Les mosquées actuelles "ne suffisent pas" pour les "sept millions de musulmans" de France, a souligné le président du CFCM, alors que les estimations du nombre de musulmans en France varient de 4 à 5 millions. "Il y a beaucoup de salles de prières, de mosquées inachevées, et il y a beaucoup de mosquées qui ne sont pas construites, je pense qu'il faut le double de mosquées", a insisté celui qui est également recteur de la mosquée de Paris.

>> À lire sur France 24 : À la foire musulmane, l'UOIF entend véhiculer "un message de paix"

Plus de mosquées, plus d'imams formés

Le président du CFCM n'a pas précisé comment ces constructions pourraient être financées, un sujet sensible alors que le gouvernement cherche à éviter leur financement par des États étrangers. "Il faut que le nombre de mosquées reflète le nombre de musulmans (...) Nous avons le droit de construire des mosquées, (le droit) que les maires ne s'y opposent pas", a précisé son hôte, le président de l'UOIF, Amar Lasfar. "Il y a de moins en moins de maires qui s'opposent systématiquement à la construction de mosquées", s'est-il toutefois réjoui.

Dalil Boubakeur a également insisté sur la nécessaire formation des imams, annonçant avoir bon espoir d'aboutir bientôt à un accord avec "certaines universités parisiennes" pour le volet non-religieux de cette formation. Ces cours auraient pour objectif "de transmettre des connaissances de la France, de la loi, des traditions françaises à nos imams, pour qu'ils aient une formation complète, religieuse et républicaine", a-t-il ajouté. "Nous avons besoin d'une formation religieuse soutenue, acceptée et reconnue et nous devons faire tout pour que nos imams soient des modèles de paix et soient des modèles qui animent nos mosquées, qui sont des lieux de paix", a déclaré le président de l'instance qui représente le culte musulman en France.

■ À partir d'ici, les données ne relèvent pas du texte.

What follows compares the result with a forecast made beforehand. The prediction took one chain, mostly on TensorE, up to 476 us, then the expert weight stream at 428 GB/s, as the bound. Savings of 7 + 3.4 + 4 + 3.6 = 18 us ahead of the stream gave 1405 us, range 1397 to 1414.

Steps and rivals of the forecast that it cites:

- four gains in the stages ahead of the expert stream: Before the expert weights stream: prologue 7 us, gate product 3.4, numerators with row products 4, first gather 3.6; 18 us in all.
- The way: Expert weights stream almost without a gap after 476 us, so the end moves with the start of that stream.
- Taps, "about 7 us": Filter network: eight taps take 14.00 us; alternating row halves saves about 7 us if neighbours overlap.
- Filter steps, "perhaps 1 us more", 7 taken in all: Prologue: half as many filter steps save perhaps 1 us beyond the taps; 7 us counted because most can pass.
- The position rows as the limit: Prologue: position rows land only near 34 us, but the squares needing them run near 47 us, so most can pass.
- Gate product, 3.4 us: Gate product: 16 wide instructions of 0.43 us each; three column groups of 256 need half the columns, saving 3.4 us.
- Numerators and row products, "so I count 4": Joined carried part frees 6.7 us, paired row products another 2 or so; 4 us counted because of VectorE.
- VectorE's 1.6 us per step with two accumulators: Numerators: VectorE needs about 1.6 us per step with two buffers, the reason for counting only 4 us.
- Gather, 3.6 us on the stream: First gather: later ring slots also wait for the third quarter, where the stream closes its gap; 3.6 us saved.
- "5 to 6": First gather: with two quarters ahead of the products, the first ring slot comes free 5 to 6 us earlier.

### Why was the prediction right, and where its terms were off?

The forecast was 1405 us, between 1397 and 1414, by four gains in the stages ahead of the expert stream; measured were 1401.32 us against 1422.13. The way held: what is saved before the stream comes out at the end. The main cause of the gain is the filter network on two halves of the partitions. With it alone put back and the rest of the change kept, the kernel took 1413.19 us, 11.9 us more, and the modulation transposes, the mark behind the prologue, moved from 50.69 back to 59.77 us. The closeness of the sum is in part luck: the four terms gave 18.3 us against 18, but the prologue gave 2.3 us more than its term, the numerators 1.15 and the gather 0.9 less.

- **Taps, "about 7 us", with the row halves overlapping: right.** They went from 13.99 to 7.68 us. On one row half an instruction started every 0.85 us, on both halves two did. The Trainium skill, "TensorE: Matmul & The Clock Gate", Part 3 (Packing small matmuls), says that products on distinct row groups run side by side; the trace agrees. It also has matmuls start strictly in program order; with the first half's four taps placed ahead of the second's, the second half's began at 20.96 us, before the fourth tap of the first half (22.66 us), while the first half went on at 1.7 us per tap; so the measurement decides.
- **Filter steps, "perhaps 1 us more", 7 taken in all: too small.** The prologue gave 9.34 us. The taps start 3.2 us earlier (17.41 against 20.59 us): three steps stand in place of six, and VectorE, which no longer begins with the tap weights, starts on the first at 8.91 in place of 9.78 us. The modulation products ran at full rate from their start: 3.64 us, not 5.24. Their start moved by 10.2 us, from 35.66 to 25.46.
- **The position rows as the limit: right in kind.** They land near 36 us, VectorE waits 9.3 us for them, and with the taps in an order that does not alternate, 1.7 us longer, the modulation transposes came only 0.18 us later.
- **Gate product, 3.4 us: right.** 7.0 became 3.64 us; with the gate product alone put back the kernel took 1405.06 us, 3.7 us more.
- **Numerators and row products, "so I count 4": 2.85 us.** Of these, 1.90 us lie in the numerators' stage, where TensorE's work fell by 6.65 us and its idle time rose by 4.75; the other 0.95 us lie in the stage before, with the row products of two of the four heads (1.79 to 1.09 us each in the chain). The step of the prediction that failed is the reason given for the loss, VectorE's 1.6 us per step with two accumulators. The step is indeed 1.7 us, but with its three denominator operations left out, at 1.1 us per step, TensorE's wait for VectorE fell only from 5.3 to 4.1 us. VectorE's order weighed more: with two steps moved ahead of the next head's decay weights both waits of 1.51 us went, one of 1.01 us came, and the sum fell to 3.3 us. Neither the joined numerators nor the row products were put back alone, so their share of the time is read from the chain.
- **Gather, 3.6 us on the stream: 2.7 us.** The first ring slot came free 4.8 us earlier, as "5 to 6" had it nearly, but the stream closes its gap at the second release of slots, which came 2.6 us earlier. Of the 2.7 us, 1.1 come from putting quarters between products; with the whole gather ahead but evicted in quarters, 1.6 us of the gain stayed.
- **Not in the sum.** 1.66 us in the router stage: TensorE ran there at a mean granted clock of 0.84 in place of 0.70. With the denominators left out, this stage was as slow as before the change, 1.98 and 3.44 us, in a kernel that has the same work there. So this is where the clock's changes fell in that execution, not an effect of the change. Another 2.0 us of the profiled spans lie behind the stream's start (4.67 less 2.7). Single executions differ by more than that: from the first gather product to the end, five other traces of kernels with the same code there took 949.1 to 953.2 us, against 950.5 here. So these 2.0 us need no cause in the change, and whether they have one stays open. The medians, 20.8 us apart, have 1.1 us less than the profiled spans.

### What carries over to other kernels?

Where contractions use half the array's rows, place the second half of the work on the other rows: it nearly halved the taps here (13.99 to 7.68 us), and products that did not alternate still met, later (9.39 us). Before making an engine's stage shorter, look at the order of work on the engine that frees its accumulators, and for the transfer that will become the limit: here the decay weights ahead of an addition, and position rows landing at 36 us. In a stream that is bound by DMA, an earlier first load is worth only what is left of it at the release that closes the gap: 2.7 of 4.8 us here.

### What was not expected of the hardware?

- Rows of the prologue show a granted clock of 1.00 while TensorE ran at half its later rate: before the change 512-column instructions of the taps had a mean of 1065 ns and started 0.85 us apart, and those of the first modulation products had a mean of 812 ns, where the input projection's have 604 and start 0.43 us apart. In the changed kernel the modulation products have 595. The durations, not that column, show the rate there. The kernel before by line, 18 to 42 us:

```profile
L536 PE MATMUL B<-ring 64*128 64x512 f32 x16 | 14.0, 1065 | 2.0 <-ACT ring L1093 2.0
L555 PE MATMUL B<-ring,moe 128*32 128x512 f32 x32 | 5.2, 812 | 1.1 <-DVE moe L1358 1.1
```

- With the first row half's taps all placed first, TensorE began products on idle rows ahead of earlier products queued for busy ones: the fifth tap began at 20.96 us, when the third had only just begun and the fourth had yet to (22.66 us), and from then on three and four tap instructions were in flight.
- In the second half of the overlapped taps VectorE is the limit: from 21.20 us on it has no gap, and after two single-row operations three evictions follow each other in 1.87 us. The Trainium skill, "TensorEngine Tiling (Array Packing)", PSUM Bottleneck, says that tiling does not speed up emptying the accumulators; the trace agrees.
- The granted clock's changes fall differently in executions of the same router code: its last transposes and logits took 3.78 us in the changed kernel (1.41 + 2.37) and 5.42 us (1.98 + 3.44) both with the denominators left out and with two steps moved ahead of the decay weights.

Le Front national dénonce une "provocation"

Le porte-parole de la conférence des évêques de France, Mgr Ribadeau-Dumas, a jugé dimanche "légitime" la volonté du président du Conseil français du culte musulman de doubler le nombre de mosquées en France. "Les musulmans doivent, comme les chrétiens et les juifs, pratiquer leur religion", a-t-il dit sur Europe 1.

En revanche, le Front national, qui exige le gel des chantiers en cours ainsi qu’une enquête sur leur financement, dénonce une "provocation". Le parti de Marine Le Pen s’est dit en "totale opposition" avec cette proposition "saugrenue et dangereuse". "Le plus grand flou plane aujourd’hui sur l’origine et le financement des projets de mosquées en France. L’aide financière apportée par certains États étrangers (...) qui entretiennent des liens avec les pires mouvements jihadistes du monde, constitue une menace certaine pour la sécurité nationale", écrit-il dans un communiqué.

Une position répétée lundi 6 avril par Florian Philippot, vice-président du FN, sur l'antenne de la chaîne iTélé. "Je crois que ce n'est pas motivé par le besoin de mosquées mais par les règles internes du CFCM, mis en place par Nicolas Sarkozy : plus vous avez de mètres carrés de mosquées, plus vous avez d'influence", a-t-il enchaîné. "On sait qu'il y a un jeu d'influence entre les pays étrangers qui financent les mosquées, l'Algérie, le Maroc, l'Égypte, l'Arabie saoudite", a ajouté Florian Philippot. "Toutes les mosquées ne sont pas des lieux de radicalisation mais 100 % des lieux de radicalisation sont des mosquées", a dénoncé M. Philippot, pour qui dans les "filières" jihadistes, "il y a souvent une mosquée, des prêches radicaux...".